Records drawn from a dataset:

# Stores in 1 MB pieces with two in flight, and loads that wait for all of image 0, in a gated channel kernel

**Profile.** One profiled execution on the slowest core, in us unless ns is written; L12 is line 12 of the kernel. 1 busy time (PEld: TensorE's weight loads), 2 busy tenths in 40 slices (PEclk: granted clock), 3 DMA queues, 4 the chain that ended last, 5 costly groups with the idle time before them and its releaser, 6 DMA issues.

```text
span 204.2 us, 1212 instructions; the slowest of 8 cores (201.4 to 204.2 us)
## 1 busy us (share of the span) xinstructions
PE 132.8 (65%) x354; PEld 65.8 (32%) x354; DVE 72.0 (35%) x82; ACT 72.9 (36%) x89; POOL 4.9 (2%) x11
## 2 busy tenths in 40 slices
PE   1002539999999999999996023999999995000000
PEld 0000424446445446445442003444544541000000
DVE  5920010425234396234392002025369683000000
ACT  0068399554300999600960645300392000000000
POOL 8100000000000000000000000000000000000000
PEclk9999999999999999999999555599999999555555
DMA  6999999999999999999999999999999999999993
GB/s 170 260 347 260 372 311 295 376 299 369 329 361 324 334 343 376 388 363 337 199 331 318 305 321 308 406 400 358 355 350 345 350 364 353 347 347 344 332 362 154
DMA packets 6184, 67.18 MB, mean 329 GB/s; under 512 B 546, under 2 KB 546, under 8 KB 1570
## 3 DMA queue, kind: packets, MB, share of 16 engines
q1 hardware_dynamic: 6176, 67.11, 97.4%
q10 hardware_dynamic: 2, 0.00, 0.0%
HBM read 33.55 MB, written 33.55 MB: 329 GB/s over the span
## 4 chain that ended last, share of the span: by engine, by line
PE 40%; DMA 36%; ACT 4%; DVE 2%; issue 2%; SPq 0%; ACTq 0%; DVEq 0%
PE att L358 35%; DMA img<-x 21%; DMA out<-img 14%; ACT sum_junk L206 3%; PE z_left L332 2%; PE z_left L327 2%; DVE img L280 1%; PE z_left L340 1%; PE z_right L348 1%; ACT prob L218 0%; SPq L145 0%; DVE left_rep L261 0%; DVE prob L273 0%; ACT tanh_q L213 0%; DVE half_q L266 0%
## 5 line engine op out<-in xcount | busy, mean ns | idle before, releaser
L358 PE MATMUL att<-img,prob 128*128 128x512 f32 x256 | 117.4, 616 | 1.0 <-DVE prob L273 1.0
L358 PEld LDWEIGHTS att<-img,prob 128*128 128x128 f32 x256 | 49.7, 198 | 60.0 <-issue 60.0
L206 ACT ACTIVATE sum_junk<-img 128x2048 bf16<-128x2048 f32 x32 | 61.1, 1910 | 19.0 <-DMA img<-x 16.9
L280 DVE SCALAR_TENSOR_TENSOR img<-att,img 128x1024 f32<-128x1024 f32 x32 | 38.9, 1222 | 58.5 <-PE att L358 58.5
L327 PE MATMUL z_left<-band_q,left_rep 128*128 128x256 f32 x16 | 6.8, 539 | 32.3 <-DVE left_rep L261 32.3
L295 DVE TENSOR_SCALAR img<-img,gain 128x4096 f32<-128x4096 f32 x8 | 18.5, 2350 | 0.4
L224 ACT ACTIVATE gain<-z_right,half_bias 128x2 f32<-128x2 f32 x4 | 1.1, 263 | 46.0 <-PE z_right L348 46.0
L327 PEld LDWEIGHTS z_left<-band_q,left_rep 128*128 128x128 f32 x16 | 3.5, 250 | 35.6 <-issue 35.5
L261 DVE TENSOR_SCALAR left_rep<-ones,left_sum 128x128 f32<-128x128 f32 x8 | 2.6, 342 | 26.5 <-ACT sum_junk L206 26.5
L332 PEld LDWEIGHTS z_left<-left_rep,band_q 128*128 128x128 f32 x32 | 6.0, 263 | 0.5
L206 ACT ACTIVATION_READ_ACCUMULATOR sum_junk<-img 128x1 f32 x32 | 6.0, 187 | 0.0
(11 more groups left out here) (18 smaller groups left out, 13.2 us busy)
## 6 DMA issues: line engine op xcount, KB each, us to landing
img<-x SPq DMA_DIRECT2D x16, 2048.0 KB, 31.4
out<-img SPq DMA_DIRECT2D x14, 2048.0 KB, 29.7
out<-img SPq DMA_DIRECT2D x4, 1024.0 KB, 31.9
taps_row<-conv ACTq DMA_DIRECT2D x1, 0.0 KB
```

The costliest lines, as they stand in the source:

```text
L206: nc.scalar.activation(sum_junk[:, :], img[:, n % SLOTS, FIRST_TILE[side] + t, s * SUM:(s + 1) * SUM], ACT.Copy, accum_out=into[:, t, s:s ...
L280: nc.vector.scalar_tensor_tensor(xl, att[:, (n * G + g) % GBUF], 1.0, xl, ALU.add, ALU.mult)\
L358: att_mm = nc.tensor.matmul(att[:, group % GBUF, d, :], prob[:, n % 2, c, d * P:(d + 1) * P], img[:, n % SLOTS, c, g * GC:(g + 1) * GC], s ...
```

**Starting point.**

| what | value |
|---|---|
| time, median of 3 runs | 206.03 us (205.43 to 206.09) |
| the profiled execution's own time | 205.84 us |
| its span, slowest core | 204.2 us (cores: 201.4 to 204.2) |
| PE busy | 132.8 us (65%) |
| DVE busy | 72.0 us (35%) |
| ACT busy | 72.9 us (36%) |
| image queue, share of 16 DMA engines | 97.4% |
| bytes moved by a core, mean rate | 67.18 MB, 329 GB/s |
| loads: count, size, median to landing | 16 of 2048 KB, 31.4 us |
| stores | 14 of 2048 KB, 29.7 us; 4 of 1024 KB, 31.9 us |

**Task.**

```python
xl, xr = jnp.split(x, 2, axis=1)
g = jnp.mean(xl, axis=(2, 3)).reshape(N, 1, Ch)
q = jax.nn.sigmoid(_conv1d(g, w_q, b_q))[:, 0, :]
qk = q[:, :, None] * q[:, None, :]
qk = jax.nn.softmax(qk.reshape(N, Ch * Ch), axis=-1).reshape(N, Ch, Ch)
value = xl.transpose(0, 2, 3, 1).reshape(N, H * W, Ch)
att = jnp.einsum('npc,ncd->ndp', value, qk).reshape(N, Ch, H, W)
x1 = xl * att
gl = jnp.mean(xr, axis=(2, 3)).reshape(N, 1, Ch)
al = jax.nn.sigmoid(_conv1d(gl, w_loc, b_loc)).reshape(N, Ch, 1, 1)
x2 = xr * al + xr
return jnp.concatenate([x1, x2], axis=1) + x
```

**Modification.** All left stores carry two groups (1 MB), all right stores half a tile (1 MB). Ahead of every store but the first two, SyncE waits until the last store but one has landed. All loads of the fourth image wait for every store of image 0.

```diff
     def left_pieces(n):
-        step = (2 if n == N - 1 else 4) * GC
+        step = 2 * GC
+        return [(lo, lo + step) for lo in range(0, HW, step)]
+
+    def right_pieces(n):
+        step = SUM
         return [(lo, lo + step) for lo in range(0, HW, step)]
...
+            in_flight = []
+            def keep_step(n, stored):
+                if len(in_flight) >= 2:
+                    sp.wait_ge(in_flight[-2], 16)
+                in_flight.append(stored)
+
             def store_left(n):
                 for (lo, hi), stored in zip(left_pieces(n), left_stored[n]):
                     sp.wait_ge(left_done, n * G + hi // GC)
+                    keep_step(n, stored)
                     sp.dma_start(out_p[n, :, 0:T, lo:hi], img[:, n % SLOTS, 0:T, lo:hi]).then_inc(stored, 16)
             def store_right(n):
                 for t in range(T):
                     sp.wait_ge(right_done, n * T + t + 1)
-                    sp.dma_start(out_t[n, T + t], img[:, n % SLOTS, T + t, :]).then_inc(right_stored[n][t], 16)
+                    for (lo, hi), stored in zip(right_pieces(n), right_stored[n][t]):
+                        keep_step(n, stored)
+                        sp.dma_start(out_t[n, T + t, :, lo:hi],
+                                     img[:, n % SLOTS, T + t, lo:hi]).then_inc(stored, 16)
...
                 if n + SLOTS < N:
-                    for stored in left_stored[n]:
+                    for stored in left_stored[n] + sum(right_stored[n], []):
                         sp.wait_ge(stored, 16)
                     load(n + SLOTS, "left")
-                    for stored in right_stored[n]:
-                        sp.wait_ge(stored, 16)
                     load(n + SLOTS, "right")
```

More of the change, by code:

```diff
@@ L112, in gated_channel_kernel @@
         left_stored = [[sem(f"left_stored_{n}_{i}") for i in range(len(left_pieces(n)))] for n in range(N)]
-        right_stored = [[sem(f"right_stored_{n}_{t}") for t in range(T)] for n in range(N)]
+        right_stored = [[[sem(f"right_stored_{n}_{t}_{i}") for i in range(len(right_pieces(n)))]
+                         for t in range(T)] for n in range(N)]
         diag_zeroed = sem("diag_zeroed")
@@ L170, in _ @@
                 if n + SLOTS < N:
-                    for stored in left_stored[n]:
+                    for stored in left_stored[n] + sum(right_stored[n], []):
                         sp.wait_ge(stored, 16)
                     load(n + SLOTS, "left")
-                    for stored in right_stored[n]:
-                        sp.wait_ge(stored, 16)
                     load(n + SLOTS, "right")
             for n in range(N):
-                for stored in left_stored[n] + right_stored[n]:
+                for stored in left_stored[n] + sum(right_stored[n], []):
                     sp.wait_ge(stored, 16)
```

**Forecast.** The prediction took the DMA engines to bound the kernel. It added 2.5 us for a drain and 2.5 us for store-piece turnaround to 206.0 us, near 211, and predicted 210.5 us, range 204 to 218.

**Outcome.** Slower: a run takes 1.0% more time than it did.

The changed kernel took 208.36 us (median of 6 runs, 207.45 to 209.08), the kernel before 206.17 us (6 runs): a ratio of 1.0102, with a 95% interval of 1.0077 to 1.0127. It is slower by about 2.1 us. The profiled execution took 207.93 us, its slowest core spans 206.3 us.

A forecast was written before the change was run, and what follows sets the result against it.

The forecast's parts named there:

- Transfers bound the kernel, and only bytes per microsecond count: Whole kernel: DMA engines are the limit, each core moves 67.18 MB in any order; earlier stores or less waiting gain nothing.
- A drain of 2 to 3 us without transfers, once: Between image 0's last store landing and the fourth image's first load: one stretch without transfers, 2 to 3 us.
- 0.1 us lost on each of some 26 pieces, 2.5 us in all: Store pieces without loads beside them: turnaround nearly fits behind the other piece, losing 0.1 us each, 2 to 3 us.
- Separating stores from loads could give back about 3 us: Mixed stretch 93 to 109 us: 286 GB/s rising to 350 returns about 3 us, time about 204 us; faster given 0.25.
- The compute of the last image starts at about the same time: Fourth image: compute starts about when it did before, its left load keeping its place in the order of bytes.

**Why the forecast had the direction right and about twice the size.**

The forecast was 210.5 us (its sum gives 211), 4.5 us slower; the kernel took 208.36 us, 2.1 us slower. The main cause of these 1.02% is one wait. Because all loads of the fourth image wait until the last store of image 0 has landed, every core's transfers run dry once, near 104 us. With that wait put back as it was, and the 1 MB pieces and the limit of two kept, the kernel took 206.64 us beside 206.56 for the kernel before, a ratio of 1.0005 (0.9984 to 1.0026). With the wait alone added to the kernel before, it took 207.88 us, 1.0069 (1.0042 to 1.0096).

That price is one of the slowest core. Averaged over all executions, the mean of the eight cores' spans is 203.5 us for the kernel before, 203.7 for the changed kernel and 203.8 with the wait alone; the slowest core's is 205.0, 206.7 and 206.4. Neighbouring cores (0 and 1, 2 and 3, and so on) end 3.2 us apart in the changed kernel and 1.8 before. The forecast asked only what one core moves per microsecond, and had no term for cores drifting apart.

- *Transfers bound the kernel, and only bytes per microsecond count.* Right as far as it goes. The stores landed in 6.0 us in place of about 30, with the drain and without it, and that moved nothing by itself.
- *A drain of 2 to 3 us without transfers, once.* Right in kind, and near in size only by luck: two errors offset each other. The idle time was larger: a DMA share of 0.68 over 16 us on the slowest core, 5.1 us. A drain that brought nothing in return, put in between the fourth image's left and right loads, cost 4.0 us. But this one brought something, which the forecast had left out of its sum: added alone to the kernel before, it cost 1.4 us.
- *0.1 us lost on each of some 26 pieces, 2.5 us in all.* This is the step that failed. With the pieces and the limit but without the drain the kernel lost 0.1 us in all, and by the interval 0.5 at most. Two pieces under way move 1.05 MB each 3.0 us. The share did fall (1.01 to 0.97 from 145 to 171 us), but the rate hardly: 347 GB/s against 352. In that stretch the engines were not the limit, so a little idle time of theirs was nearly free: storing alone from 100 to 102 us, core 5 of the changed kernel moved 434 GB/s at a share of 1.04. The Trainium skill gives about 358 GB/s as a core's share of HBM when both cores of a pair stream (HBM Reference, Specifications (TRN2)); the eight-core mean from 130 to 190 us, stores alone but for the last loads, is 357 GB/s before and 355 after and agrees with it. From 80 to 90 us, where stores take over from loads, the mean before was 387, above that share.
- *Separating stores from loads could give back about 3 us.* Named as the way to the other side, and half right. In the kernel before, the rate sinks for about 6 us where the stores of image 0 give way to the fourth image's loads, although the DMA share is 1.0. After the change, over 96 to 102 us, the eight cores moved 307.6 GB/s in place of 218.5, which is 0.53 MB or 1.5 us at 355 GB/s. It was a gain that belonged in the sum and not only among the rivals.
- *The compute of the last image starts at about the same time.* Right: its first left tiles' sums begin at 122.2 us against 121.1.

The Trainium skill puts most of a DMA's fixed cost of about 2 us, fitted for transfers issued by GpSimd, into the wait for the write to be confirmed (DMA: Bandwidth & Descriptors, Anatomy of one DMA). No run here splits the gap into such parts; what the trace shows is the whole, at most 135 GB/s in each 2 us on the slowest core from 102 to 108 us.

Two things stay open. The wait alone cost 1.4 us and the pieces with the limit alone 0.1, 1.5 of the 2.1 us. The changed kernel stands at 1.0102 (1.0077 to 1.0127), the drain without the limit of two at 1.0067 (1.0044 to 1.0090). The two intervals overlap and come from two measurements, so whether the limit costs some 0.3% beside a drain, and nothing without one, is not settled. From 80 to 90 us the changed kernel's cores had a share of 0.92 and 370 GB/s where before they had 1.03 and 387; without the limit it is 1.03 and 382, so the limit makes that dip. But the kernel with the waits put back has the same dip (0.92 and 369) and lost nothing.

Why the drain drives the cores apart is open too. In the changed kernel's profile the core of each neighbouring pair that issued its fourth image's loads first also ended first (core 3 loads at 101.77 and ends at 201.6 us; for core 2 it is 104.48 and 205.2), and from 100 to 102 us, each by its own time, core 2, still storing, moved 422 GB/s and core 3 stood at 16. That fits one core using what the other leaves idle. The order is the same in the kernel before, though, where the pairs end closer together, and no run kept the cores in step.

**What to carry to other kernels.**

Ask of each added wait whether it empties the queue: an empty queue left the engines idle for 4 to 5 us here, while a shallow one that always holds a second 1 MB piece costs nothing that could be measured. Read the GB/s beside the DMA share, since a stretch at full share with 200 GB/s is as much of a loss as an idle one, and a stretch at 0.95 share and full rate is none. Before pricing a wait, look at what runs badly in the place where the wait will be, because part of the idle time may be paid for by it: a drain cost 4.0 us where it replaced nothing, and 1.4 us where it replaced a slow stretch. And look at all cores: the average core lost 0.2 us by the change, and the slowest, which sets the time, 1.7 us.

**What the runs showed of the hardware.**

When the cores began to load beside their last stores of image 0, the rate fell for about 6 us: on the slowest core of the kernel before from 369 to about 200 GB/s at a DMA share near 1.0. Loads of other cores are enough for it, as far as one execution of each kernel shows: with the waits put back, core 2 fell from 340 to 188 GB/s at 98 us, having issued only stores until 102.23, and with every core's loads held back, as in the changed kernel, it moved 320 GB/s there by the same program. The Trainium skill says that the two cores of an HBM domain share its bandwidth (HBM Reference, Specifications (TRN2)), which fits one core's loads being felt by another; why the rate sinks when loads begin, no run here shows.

Problem -> Supply the count of lines in the entries that contain the word "storing", and nothing besides.

Task response -> 2